Aim of the task:
In the records below, find the line containing "### What were the times without the change?" and the line containing "The forecast's parts"; please repeat exactly the lines from one to the other, both included, and nothing more.

START Source material

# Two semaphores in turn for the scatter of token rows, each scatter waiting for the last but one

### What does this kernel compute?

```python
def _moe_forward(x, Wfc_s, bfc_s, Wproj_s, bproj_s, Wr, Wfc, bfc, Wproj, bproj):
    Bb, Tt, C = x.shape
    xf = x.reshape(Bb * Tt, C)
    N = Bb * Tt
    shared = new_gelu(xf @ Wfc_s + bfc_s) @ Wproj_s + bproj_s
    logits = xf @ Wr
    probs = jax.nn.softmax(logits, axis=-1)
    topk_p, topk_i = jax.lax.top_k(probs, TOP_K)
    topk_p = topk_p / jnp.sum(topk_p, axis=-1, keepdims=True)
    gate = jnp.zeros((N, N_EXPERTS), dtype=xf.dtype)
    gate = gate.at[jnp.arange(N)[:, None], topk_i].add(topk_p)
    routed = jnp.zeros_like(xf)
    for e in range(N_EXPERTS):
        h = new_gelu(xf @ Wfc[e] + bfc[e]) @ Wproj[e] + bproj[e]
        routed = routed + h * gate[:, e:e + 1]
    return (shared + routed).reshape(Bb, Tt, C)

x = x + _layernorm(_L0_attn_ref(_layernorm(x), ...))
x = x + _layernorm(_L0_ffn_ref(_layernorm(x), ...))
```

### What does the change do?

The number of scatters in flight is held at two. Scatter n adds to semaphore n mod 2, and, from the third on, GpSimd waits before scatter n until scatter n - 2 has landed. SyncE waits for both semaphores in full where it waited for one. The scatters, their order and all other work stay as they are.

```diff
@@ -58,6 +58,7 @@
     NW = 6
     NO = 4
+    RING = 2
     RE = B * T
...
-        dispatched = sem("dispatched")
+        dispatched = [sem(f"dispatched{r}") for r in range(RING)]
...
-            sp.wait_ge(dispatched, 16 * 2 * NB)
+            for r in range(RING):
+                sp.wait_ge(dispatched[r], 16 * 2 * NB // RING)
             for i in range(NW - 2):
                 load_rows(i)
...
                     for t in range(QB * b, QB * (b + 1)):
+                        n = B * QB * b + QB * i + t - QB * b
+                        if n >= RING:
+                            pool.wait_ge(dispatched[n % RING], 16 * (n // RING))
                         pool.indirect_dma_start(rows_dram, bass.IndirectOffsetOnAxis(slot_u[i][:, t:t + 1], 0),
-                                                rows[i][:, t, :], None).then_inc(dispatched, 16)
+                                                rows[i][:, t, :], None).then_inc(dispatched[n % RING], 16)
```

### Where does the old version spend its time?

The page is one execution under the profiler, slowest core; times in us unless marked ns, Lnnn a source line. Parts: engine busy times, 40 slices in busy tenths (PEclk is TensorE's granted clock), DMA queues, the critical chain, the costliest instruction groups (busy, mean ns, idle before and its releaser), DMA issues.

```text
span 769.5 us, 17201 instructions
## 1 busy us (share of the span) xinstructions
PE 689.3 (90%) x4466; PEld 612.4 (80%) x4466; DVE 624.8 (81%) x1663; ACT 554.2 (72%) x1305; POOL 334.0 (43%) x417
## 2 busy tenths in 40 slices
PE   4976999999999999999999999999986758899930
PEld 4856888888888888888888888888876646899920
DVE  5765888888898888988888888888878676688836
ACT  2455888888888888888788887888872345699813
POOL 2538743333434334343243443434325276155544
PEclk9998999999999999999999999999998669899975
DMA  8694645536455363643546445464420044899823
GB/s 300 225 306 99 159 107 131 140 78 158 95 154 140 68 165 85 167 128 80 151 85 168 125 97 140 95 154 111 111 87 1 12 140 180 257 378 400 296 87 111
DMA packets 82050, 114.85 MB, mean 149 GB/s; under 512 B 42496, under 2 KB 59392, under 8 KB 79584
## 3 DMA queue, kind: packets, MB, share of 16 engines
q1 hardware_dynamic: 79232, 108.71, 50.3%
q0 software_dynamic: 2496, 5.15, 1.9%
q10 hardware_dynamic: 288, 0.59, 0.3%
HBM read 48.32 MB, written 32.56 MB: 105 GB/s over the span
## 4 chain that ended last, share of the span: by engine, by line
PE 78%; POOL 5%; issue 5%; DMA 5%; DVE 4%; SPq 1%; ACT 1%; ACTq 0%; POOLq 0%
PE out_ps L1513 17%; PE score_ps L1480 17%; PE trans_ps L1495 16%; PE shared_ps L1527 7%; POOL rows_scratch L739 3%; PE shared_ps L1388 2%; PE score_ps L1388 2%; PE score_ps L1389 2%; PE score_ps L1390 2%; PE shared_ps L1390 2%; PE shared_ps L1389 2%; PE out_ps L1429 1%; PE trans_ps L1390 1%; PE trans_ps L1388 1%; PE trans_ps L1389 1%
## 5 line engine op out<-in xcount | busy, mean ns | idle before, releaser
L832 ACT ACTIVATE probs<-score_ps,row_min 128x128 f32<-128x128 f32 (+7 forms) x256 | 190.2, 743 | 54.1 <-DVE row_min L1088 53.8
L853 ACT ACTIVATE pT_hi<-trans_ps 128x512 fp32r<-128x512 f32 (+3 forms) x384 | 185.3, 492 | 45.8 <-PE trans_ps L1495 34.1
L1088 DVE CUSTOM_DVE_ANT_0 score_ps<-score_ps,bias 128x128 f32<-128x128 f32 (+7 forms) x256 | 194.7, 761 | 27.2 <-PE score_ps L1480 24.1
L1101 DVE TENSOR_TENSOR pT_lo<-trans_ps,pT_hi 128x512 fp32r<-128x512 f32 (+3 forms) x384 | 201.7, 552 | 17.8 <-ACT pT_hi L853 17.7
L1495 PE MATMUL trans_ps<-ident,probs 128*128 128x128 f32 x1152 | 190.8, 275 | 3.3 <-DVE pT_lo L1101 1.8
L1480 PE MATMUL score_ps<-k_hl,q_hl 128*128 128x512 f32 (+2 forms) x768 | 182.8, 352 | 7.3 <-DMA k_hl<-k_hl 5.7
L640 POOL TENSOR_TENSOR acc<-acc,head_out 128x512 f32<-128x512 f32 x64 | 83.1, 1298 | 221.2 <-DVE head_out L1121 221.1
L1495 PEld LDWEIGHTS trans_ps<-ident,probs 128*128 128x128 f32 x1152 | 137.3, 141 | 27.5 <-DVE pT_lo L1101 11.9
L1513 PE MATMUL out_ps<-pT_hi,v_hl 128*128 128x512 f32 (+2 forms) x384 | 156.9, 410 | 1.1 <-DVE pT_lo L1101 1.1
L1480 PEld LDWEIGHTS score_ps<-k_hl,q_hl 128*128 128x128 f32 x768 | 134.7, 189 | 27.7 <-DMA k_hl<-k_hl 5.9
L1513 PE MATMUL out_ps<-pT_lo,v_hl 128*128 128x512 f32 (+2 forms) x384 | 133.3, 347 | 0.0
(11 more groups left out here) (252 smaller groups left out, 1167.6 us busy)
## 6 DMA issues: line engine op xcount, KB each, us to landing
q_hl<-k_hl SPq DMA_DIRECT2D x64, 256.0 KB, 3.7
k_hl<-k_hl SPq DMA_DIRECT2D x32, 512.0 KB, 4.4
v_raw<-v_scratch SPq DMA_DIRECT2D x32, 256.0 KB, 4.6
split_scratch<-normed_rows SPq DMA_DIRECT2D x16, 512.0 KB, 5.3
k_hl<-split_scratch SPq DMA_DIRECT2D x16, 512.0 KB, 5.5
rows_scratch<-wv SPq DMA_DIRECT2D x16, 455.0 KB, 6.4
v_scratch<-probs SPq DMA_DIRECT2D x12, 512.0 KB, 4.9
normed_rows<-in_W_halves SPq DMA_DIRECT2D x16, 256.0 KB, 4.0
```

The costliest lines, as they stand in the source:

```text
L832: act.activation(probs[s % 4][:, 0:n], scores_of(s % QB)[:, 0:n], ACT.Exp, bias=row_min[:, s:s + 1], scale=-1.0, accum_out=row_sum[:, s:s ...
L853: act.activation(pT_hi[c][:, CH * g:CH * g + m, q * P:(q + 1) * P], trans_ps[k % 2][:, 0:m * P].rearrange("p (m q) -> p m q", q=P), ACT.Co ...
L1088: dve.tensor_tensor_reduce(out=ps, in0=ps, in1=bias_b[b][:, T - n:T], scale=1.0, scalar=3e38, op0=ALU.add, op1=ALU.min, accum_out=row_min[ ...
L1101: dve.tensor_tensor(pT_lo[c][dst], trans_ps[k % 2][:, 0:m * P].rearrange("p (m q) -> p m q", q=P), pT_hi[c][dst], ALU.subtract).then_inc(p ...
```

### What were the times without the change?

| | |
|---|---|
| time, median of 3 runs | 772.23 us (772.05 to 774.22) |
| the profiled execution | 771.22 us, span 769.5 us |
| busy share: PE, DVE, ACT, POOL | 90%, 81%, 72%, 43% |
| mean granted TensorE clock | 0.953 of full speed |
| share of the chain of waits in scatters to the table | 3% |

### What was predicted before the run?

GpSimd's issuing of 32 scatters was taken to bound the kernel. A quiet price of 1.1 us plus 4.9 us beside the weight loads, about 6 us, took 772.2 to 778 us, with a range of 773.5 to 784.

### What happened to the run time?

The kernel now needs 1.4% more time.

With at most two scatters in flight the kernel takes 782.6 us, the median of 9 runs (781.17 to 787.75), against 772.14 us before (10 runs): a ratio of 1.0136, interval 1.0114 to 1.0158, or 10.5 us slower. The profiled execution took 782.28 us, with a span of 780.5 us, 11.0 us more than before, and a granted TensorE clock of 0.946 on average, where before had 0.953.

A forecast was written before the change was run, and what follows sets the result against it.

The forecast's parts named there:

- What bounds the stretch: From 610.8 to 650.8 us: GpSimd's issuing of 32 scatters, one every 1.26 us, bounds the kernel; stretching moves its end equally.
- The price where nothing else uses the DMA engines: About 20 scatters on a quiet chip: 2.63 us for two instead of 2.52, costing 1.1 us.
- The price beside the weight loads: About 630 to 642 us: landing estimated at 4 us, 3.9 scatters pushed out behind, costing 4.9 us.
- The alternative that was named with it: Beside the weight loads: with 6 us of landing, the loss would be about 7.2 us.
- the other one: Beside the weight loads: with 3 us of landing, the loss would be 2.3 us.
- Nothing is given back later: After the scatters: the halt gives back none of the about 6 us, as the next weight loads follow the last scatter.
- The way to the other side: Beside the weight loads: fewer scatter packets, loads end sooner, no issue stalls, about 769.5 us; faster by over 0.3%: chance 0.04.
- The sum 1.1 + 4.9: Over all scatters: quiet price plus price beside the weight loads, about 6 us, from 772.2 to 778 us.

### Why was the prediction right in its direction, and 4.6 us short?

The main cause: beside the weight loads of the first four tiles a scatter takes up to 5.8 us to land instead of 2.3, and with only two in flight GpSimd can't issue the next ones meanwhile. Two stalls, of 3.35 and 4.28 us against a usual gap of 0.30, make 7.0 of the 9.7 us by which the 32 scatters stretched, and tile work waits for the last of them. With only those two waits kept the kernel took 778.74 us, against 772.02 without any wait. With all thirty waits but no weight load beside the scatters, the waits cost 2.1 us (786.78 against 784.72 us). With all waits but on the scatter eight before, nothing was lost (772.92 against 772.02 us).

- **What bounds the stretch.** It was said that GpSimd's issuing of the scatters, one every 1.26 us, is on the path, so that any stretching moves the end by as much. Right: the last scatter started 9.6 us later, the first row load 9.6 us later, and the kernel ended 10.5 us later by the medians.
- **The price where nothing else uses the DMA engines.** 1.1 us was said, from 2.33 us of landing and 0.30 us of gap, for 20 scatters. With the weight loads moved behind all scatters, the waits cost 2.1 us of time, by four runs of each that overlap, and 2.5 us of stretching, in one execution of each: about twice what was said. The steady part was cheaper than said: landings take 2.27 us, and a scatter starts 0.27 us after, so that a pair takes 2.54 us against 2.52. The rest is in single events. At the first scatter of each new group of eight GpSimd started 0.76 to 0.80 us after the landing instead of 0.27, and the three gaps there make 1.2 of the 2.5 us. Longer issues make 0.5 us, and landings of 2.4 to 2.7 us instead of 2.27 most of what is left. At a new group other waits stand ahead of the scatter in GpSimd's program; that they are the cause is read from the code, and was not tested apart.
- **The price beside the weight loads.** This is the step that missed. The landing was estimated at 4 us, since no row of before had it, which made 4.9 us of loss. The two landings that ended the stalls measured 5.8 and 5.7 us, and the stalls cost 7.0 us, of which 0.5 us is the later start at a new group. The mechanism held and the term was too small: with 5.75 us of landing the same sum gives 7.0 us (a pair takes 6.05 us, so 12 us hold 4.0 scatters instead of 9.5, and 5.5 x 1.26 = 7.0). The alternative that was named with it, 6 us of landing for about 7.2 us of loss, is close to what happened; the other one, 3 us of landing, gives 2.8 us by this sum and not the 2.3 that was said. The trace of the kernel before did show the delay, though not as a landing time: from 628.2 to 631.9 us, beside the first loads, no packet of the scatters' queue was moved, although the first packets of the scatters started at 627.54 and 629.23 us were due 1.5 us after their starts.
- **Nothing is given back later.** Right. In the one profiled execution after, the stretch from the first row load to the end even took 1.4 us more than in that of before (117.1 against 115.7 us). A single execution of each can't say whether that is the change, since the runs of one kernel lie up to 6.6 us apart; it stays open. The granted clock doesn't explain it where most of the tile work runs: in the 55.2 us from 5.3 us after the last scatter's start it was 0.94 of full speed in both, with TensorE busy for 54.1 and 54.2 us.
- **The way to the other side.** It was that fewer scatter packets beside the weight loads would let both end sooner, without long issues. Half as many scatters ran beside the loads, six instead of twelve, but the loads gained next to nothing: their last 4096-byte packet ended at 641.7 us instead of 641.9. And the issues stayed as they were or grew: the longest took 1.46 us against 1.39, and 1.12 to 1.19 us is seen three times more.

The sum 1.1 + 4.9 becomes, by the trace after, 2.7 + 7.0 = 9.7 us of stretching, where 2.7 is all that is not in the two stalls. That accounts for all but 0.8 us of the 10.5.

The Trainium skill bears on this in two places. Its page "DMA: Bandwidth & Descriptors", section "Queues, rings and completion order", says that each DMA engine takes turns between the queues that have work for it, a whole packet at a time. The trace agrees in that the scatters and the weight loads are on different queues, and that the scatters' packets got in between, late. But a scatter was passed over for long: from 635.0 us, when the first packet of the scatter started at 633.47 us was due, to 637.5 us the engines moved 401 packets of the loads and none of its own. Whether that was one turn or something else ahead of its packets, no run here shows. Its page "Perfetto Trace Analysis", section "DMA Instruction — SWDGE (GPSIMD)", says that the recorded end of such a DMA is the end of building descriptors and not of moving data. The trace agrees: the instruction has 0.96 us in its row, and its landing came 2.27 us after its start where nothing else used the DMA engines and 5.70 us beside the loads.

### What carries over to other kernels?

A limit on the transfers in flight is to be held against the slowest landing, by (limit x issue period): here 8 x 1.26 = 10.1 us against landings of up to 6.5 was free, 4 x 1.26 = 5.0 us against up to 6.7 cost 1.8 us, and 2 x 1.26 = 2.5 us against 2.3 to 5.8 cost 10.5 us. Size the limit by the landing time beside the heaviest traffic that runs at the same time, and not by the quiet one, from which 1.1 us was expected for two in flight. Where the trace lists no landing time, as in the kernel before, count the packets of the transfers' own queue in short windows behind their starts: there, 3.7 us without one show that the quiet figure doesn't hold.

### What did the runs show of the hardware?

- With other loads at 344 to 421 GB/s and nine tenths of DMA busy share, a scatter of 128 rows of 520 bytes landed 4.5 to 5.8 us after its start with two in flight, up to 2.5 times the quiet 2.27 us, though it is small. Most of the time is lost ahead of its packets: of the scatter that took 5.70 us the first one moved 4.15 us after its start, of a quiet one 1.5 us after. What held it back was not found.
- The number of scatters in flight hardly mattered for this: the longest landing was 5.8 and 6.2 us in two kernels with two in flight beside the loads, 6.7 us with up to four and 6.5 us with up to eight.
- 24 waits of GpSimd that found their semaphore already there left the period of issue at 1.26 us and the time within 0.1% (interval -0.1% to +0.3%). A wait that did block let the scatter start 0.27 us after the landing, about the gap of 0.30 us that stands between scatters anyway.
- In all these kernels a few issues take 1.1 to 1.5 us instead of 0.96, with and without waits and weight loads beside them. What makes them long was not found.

END Source material

Expected answer:
### What were the times without the change?

| | |
|---|---|
| time, median of 3 runs | 772.23 us (772.05 to 774.22) |
| the profiled execution | 771.22 us, span 769.5 us |
| busy share: PE, DVE, ACT, POOL | 90%, 81%, 72%, 43% |
| mean granted TensorE clock | 0.953 of full speed |
| share of the chain of waits in scatters to the table | 3% |

### What was predicted before the run?

GpSimd's issuing of 32 scatters was taken to bound the kernel. A quiet price of 1.1 us plus 4.9 us beside the weight loads, about 6 us, took 772.2 to 778 us, with a range of 773.5 to 784.

### What happened to the run time?

The kernel now needs 1.4% more time.

With at most two scatters in flight the kernel takes 782.6 us, the median of 9 runs (781.17 to 787.75), against 772.14 us before (10 runs): a ratio of 1.0136, interval 1.0114 to 1.0158, or 10.5 us slower. The profiled execution took 782.28 us, with a span of 780.5 us, 11.0 us more than before, and a granted TensorE clock of 0.946 on average, where before had 0.953.

A forecast was written before the change was run, and what follows sets the result against it.

The forecast's parts named there:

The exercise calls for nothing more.